How to be of use (re-posted from two years ago!)

Comment: Two years ago, I posted the little blurb below. I am recycling it today (simply re-posting it, no changes have been made) because many readers today are different from those two years ago. And just flicking through the blog, I found myself still agreeing with most of what I said in this, two years ago. So … those of you who’ve seen this before, apologies! To the rest, I hope it is new enough to be of interest.

By Joern Fischer

Many of us socially or environmentally inclined wonder how to be of use. When so many of the problems are so big, how can we as individuals make a difference? Is it even sensible to try to make a difference? After all, each of us is only one 6th billion of people (getting less by the minute …), so presumably, each individual’s influence is very small. And perhaps that’s a good thing … who knows if what we think would be good actually would do even more harm! Anyway, I thought I’d write down some of my thoughts on this issue of how to be of use.

First, of course it’s stupid (and actually somewhat arrogant) to believe that you yourself are so important that therefore you should be able to single-handedly make a major difference. After all, you’re one of six billion people, and there’s bound to be millions of people much more powerful than you. And no matter how great you are, you’re probably not THAT great.

While a certain degree of un-important-ness characterizes most of us by definition (apart from the nobel prize winning few perhaps, and perhaps apart from the leaders of major nations and so on …), I find it somehow unsatisfying to therefore conclude we shouldn’t try to make a difference. So that’s my first view on this: even though we’re unlikely to be particularly successful, surely, if we believe some things are ‘wrong’ we ought to work to make them better  — but keeping expectations realistic about what we can achieve. Idea number one therefore: yes, do try to make a difference.

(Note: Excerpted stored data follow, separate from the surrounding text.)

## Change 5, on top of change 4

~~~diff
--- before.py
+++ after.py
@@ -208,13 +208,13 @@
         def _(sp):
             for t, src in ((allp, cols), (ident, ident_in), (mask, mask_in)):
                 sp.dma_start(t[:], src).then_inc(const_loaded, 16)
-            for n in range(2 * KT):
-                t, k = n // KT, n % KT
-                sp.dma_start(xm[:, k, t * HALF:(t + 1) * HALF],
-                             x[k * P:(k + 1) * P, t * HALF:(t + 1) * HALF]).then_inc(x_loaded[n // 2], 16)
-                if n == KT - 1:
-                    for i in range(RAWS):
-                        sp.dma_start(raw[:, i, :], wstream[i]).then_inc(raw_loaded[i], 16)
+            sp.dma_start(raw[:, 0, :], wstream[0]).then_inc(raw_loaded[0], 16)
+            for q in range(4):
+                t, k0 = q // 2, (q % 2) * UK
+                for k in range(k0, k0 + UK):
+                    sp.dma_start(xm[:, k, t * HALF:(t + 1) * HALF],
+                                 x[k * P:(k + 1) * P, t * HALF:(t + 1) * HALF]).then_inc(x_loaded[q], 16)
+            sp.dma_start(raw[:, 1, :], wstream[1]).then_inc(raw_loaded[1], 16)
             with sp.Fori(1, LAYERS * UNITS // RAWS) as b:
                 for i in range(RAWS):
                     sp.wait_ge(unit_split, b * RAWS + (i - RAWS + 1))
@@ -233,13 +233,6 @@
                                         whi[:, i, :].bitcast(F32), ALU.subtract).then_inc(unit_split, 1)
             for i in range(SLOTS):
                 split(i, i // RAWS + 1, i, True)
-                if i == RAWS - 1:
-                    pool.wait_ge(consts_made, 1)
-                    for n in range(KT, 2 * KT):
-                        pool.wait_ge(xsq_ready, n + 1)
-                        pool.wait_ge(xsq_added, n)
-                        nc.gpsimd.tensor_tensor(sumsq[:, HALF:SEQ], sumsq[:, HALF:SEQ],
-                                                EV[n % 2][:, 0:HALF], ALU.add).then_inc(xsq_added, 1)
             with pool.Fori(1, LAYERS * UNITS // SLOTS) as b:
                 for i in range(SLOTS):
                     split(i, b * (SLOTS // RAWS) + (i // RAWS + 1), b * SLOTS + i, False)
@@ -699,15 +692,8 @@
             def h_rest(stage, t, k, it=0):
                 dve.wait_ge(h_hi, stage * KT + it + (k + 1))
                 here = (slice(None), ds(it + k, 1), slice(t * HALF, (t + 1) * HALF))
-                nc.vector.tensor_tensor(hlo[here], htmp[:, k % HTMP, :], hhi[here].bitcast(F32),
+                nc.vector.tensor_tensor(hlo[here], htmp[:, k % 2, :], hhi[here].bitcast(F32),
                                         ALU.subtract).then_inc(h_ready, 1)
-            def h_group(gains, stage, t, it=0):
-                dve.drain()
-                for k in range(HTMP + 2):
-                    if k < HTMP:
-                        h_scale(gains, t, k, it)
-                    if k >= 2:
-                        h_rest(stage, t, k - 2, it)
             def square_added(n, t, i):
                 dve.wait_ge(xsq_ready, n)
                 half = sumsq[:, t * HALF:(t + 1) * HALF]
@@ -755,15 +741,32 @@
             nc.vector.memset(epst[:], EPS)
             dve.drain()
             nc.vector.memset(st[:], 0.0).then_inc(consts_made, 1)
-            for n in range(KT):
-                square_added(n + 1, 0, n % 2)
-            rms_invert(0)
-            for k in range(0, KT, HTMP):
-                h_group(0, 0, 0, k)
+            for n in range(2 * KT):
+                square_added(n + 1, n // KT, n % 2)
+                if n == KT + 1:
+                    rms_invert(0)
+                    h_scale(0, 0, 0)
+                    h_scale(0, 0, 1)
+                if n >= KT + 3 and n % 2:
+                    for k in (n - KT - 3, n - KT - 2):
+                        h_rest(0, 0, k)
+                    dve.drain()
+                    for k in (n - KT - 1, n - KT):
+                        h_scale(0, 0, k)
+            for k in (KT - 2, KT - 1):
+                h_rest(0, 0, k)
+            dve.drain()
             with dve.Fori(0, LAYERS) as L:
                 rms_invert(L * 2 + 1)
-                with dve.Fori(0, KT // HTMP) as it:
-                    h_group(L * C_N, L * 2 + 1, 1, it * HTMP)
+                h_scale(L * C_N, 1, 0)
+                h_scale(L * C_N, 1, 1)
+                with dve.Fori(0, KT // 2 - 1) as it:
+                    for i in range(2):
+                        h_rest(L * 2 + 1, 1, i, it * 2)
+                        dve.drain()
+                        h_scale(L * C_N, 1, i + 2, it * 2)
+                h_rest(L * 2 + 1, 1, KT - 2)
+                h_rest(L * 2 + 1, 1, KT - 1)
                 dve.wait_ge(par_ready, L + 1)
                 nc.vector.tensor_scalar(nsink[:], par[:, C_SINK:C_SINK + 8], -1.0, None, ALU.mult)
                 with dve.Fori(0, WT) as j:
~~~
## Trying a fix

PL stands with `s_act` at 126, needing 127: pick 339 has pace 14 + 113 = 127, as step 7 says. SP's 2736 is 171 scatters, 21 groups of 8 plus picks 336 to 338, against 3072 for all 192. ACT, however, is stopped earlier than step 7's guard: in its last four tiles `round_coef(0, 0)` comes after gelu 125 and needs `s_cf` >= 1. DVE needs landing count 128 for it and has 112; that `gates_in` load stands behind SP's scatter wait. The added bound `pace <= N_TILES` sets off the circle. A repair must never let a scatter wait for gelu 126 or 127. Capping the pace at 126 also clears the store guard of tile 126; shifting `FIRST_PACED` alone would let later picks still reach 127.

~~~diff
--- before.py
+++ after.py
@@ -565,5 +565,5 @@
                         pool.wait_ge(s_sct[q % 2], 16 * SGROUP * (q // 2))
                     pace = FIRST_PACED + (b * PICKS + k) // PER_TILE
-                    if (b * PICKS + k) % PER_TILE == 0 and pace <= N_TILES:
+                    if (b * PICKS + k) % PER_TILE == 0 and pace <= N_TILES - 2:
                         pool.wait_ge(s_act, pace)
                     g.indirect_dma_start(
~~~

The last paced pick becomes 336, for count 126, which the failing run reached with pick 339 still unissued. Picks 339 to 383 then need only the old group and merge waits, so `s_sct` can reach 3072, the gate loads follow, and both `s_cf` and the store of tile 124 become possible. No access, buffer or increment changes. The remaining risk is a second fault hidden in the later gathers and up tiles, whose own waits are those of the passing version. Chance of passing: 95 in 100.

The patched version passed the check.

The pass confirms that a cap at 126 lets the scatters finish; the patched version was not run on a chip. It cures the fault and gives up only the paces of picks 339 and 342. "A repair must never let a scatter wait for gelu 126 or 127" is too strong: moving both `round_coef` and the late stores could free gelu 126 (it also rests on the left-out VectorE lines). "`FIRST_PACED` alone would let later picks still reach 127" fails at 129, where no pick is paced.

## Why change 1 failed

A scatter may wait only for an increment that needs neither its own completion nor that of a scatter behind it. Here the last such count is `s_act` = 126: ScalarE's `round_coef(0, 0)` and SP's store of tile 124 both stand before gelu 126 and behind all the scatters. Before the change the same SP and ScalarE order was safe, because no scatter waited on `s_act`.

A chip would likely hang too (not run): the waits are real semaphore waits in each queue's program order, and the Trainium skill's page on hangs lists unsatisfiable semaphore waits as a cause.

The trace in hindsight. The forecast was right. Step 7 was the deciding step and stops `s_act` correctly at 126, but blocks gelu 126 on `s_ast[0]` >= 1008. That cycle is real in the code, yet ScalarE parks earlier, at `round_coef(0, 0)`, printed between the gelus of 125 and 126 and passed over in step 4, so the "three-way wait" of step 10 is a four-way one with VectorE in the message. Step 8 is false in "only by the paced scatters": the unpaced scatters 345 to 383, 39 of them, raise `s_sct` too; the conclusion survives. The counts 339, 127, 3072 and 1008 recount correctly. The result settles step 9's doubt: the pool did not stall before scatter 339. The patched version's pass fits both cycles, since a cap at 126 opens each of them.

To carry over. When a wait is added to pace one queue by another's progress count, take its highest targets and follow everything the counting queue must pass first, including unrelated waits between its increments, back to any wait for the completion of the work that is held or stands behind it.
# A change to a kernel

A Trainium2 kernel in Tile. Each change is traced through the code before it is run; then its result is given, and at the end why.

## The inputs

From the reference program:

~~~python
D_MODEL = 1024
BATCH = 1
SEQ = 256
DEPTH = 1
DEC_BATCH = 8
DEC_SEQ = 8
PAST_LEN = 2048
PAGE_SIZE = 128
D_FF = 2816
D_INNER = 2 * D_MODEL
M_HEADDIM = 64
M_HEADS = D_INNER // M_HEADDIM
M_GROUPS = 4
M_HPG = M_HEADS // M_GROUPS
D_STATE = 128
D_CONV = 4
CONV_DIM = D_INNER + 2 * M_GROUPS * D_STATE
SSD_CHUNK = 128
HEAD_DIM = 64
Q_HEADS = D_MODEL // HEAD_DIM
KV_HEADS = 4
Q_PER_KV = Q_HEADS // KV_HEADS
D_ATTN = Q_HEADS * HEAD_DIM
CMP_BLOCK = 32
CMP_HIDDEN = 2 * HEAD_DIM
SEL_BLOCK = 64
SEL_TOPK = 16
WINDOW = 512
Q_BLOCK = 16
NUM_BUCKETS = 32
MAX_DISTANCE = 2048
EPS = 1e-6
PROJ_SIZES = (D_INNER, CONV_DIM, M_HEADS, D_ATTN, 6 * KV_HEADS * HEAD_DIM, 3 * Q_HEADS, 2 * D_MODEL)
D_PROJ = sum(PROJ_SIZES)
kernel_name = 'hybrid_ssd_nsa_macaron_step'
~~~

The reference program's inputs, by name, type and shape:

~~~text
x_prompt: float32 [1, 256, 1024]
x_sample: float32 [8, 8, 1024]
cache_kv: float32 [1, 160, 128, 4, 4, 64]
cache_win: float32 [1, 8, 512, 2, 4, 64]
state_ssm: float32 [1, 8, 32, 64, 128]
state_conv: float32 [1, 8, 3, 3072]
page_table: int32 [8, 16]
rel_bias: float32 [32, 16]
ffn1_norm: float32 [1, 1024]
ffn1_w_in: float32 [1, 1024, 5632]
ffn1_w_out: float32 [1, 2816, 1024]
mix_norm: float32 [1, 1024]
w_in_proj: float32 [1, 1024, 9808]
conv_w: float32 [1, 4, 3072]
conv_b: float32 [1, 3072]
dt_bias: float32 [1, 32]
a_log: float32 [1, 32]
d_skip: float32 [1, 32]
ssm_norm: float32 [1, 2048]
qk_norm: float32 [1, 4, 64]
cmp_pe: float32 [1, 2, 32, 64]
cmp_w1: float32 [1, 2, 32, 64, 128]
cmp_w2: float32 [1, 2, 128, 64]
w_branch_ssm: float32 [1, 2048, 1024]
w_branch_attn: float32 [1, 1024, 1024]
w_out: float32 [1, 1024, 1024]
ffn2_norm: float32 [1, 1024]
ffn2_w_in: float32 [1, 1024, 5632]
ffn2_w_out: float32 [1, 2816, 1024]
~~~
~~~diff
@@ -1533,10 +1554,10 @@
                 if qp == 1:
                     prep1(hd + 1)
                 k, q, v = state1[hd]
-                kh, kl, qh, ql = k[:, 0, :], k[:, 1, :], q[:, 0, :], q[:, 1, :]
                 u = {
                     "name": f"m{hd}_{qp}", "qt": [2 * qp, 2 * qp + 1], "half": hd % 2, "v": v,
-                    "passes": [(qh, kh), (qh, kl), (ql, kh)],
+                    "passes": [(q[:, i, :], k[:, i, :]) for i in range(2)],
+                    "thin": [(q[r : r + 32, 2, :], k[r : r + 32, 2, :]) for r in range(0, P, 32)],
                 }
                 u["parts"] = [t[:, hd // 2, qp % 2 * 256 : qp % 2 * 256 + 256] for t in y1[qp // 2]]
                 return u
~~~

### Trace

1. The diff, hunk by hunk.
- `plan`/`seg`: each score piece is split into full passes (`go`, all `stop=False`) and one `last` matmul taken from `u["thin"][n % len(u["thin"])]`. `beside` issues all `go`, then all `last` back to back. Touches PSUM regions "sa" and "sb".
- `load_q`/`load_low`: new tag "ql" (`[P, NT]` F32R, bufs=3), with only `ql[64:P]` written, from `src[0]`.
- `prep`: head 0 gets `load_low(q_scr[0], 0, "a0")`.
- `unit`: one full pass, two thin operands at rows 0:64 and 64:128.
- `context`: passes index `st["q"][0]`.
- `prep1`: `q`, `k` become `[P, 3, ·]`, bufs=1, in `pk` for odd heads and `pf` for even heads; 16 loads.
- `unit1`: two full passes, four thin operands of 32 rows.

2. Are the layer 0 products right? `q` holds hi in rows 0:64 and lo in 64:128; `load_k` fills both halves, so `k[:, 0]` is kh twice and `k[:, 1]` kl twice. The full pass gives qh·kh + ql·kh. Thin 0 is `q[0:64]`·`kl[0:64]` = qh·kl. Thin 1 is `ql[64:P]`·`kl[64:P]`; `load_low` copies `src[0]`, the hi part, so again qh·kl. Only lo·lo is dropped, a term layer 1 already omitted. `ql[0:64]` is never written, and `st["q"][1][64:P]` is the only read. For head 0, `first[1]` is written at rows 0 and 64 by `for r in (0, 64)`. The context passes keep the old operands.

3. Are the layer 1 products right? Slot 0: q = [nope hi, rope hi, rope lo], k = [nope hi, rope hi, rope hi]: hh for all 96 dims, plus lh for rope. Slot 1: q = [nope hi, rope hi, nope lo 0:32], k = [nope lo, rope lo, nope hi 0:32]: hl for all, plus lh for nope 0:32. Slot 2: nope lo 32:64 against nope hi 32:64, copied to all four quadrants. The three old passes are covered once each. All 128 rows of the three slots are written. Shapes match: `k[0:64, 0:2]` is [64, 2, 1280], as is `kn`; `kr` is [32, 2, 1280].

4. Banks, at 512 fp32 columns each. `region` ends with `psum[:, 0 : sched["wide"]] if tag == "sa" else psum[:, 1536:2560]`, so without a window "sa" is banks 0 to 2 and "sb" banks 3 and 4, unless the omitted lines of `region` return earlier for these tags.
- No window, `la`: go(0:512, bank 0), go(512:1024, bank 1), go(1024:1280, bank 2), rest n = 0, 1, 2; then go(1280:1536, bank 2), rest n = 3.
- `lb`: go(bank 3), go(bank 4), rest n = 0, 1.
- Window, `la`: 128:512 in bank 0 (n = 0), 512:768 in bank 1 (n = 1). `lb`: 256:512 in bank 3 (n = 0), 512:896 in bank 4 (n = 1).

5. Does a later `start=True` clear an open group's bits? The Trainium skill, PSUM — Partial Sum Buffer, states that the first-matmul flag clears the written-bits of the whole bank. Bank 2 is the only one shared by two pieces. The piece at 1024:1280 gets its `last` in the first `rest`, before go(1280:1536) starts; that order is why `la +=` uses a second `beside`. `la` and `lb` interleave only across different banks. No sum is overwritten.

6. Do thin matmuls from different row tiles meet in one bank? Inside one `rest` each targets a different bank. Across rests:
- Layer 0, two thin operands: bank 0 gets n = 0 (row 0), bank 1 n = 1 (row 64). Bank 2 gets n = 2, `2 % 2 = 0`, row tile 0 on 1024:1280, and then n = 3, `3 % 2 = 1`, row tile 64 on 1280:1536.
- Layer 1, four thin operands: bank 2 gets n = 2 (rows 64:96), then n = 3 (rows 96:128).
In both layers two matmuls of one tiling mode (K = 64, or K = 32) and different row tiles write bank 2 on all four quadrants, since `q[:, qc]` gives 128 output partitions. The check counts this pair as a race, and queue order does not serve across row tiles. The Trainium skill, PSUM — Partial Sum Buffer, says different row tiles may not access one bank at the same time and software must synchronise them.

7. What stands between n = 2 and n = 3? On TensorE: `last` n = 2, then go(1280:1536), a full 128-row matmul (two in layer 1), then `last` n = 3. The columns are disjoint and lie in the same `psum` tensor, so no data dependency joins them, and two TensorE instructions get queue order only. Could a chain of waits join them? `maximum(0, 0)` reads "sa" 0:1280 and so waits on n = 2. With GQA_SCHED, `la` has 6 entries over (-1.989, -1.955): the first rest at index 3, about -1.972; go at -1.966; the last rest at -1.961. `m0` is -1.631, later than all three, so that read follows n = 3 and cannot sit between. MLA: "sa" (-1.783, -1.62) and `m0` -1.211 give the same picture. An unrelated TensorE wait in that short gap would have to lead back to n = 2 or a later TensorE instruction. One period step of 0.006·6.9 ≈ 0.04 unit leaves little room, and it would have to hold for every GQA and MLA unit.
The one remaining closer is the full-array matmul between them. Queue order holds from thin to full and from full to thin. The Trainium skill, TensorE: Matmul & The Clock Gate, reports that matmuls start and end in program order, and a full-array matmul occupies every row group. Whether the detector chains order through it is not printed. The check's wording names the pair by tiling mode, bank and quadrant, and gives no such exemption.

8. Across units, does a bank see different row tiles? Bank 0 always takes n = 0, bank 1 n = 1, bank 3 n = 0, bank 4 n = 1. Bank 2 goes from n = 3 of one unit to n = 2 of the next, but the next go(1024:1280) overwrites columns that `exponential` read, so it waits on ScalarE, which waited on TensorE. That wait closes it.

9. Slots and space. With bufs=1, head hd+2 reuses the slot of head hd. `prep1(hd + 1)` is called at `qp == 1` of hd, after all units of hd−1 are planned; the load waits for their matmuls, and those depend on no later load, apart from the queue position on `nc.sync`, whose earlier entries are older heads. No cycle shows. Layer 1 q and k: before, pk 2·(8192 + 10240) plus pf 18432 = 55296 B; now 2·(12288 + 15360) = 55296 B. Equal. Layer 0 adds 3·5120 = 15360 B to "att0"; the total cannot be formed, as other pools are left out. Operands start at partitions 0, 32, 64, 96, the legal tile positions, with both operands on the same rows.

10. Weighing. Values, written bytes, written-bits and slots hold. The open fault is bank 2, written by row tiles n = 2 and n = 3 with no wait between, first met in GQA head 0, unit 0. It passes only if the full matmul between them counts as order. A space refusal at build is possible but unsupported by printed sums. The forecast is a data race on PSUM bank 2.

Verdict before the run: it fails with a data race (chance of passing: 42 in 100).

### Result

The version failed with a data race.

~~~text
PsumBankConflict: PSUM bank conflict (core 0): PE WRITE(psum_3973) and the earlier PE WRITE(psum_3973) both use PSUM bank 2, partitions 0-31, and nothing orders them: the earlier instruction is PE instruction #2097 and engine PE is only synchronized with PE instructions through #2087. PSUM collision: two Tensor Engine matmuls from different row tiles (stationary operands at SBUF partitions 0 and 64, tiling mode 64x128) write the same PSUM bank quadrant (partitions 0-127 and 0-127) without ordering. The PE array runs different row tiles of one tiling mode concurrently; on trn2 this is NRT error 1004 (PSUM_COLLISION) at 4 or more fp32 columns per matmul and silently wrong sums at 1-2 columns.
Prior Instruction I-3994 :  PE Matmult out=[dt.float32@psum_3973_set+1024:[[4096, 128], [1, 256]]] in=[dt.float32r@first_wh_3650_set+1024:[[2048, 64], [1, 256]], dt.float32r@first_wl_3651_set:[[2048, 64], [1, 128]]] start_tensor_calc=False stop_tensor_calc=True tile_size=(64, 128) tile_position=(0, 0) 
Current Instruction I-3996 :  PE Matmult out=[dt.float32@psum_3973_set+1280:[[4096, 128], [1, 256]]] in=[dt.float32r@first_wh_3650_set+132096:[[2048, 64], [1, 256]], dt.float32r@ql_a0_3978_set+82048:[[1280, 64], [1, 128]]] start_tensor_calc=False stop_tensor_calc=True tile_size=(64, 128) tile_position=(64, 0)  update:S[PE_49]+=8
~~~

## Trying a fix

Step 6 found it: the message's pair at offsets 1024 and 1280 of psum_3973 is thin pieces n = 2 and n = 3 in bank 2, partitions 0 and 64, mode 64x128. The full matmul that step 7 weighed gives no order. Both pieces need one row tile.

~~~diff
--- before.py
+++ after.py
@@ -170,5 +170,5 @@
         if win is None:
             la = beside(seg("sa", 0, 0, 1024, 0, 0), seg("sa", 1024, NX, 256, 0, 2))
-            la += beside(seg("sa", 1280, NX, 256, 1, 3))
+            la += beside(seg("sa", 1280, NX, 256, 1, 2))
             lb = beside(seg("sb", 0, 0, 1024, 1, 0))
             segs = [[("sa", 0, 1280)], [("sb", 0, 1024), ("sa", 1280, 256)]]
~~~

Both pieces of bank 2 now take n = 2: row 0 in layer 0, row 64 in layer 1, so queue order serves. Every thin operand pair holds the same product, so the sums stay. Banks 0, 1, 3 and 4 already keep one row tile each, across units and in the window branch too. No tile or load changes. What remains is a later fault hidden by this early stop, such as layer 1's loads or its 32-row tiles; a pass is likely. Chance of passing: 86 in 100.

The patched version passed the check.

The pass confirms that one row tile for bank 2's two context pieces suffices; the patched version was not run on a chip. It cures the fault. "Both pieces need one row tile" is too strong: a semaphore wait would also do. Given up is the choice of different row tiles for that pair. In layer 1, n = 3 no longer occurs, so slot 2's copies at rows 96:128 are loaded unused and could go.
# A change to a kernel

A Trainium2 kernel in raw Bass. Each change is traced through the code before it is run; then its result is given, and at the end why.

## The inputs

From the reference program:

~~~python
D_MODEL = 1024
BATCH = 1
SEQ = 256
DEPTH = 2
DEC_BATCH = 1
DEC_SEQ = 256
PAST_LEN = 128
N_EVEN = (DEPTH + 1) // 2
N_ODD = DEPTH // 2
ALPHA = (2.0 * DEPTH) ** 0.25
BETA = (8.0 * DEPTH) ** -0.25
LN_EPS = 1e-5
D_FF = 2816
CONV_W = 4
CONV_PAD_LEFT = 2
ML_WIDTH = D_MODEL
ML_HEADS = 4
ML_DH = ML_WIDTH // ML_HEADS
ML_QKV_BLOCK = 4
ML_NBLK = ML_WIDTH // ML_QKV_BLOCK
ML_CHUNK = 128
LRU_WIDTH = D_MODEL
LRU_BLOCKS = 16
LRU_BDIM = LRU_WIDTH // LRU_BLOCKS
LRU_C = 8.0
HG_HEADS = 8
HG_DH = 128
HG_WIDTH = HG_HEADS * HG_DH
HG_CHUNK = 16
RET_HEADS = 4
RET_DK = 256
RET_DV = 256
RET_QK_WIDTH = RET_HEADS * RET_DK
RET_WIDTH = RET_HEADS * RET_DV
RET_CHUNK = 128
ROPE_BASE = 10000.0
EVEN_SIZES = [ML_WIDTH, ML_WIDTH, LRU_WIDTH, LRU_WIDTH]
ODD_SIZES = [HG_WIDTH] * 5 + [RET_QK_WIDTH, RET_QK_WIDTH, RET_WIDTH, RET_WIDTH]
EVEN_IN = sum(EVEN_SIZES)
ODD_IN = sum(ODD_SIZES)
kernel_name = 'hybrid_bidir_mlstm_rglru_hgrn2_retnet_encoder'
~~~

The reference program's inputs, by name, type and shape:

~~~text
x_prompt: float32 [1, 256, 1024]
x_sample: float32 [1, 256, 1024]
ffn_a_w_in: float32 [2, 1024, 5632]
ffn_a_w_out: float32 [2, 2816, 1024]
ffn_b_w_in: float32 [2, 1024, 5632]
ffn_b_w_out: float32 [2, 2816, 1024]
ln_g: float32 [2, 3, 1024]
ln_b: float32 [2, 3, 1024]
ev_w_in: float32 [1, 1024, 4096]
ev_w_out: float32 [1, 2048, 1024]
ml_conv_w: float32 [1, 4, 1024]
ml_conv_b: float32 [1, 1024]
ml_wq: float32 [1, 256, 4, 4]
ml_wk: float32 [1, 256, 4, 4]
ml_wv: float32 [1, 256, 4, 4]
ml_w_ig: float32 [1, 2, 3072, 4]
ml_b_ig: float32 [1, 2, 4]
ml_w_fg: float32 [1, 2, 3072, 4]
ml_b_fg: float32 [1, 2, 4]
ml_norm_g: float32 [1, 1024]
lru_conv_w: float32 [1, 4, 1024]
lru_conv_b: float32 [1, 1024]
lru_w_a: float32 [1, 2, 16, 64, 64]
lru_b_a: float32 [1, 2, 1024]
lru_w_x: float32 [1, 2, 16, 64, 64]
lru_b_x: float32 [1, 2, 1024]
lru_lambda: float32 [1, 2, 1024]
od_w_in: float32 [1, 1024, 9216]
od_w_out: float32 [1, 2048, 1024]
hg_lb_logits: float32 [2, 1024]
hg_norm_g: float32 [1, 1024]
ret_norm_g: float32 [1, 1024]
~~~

A second, related idea that I have found helpful is to try not to worry so much about whether one’s own actions make a difference. Rather, an understanding of oneself as likely unimportant means it’s more important to think about the bigger picture. That means identifying certain ‘waves of good stuff’ (yes, a very technical term, specifically created for the purpose…). Once you are pretty sure you have identified a wave of good stuff, join it! Depending on how your qualities then match up with that the needs of that wave, you will either become a large part of the wave, or remain a minor droplet. But that’s hard to know beforehand, and to think you ought to have a large influence is perhaps misguided (or even arrogant): what, after all, is so special about you that others don’t have? So there’s idea number two: find good waves and join them.

Finally, a third point: the social and ecological problems we now have are very complex. No person, research team, or even government can solve these problems on their own. Some have argued that we need major societal change. Whether that’s true or not, it’s clear that there are many facets that could do with ‘improvements’ in a sustainability sense, and so a third suggestion for how to be of use is to inspire others from a broad range of backgrounds – and ideally, get them talking to each other and join forces. So many individuals, organisations and institutions are working to do good, and they even mean roughly the same thing – but most of the efforts are not terribly united. I think it’s entirely possible that we could end up with lots of people in society wanting some kind of change, but still, no change coming about – for example, because the church groups don’t talk to the tree huggers, who don’t talk to those who cook soup for poor people, and so on. If only they talked, they’d be a much stronger coalition. So that’s suggestion three for how to be of use: get people inspired, and get them to connect.

So … number one: yes, do try to be of use, and make a difference.

Number two: jump on good waves, without expecting to be a major part of them.

Number three: inspire people from different backgrounds and get them to talk.

As always, there’s space for comments if you don’t agree … discussion is welcome!